I found it very impressive. My life took a very sad detour with agonzing facial pain. I underwent 30 surgeries. Part of me wants to write to vent, the stories are so horrific I feel people will not believe the accounts. Also, I feel shame for becoming ill. Magical JW type thinking. So many people have encouraged me to write. For me to do so, though, I need to reveal personal information. Unlike you, I can't fictionalize. Creativity is not my strong suit.
Perhaps I am a niche audience but I found it fascinating. Fictionalizing makes it far more readable and entertaining than a narrative. Despite feeling ver jaded about JWs, I am beyond shock how alone you were. It makes your witness so much more powerful. Maybe you no longer believe but it says so much about true character vs. repeating snippets of the WT in a nice KH.

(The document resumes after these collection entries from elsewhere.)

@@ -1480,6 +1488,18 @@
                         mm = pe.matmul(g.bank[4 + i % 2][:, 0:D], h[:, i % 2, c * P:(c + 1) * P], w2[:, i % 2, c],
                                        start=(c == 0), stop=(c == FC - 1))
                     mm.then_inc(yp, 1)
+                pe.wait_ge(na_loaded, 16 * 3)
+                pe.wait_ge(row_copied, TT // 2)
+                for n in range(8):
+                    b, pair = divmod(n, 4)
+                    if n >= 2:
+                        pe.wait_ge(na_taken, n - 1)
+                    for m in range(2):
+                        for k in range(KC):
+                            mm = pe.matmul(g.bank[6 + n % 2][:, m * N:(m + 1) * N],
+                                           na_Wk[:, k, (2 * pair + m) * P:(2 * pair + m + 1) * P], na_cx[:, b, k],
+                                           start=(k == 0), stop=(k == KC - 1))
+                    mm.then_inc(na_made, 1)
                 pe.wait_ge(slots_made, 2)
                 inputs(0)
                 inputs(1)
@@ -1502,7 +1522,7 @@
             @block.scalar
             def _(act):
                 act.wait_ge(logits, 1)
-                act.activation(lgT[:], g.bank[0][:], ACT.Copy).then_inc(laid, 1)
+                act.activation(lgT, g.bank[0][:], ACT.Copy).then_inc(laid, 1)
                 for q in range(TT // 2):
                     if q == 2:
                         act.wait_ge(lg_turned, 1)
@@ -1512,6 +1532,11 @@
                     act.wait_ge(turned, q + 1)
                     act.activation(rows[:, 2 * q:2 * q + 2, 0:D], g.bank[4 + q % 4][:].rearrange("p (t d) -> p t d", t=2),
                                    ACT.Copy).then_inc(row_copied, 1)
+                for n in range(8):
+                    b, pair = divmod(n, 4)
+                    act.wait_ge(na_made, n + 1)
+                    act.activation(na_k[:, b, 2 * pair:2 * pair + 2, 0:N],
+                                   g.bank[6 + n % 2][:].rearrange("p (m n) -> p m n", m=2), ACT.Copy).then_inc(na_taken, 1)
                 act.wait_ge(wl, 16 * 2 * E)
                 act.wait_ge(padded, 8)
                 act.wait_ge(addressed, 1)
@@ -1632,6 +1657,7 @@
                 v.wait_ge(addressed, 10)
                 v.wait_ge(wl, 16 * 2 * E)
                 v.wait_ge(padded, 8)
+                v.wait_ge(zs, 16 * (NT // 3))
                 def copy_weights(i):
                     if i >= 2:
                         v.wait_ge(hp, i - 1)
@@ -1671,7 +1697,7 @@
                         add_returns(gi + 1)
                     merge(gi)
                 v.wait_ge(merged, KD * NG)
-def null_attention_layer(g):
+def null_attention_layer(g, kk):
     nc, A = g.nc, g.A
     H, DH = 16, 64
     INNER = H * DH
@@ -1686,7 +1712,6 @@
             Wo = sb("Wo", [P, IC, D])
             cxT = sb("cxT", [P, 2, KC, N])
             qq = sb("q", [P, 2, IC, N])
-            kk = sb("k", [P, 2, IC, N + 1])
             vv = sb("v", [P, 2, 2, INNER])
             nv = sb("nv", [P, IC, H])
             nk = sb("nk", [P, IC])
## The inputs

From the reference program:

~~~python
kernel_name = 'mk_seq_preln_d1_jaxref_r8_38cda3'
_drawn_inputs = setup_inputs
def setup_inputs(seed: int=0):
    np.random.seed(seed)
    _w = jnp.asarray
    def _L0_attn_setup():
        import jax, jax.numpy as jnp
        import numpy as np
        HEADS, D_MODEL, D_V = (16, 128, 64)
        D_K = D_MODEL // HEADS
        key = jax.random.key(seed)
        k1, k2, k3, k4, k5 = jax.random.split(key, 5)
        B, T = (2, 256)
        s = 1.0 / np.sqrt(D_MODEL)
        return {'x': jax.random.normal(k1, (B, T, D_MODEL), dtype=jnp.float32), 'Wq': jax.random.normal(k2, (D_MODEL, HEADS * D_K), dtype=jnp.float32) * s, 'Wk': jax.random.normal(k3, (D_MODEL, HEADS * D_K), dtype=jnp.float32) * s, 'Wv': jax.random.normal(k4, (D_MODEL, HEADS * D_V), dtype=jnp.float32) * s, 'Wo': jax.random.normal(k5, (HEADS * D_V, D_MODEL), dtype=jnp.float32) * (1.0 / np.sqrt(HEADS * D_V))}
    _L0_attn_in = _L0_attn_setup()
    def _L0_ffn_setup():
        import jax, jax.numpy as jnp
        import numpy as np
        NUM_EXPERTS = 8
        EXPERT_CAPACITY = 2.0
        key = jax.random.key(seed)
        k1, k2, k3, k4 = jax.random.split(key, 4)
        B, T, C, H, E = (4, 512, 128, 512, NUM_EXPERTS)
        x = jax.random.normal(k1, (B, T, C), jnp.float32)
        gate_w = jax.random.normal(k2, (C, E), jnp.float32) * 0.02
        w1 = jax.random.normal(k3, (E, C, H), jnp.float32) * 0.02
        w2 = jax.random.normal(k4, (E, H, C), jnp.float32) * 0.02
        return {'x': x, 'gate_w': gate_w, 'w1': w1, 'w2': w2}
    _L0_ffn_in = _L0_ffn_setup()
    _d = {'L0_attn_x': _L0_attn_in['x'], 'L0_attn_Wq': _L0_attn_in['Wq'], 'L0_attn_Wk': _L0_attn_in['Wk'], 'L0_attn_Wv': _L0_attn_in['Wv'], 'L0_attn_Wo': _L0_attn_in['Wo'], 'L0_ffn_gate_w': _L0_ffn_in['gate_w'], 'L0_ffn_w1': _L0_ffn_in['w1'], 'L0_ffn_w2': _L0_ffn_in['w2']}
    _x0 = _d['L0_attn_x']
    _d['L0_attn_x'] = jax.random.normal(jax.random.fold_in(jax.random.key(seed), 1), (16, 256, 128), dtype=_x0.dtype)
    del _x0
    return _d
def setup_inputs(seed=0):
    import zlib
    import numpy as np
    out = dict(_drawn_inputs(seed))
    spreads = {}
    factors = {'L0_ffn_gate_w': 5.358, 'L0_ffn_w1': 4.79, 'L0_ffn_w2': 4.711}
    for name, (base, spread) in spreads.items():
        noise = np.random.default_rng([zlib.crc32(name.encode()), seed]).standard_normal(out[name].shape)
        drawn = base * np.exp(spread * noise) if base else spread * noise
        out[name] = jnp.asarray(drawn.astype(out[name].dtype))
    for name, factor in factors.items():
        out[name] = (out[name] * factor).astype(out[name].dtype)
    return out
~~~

B/c my father was at Bethel during WWII, he received a ministerial exemption. He always out of his way to provide younger JW males with information. Bethel did nothing to help him with his exemption. He was on his own. Many of my mom's NJ Male friends were totally alone, too. Rather than pooling and begging money to see a selective service lawyer or a knowledgeable Quaker, they listened to any old slob and received heavier sentences. I knew them later in life. They were not the types to tell a judge what he could before sentencing was imposed. The brothers who counselled such behavior never spent a dady in jail, let alone prison. One elder brother at Bethel helped him on an informal basis. No one even gave them forms or templates.
If the society offered some type of aid, paying a selective service lawyer to write a legal memo about the process in general and special concerns for JWs, in particular, the cost would have been so minimal. My uncle served time at Danbury. He served as the warden's secretary. Not once did I ever hear him mention it.
Paul received visitors awaiting execution. How much would a Hallmark card from the Salvation Army had cost anyone? Altho I am shocked, I find you credible. What kind of monsters are powerful enough to kowtow to the party line? Sorry -- I'm thinking of all those war films that show the home front with the women baking and sending cookies, knitting socks and sweaters, writing dutifully every day. Very moving.
Rather than stumble upon a JW and Japan during WWII in a legal review that never mentions a single individual, I think many nonJW readers would love to read of the personal consequences of making religious choices. Freedom requires a price; it is never free.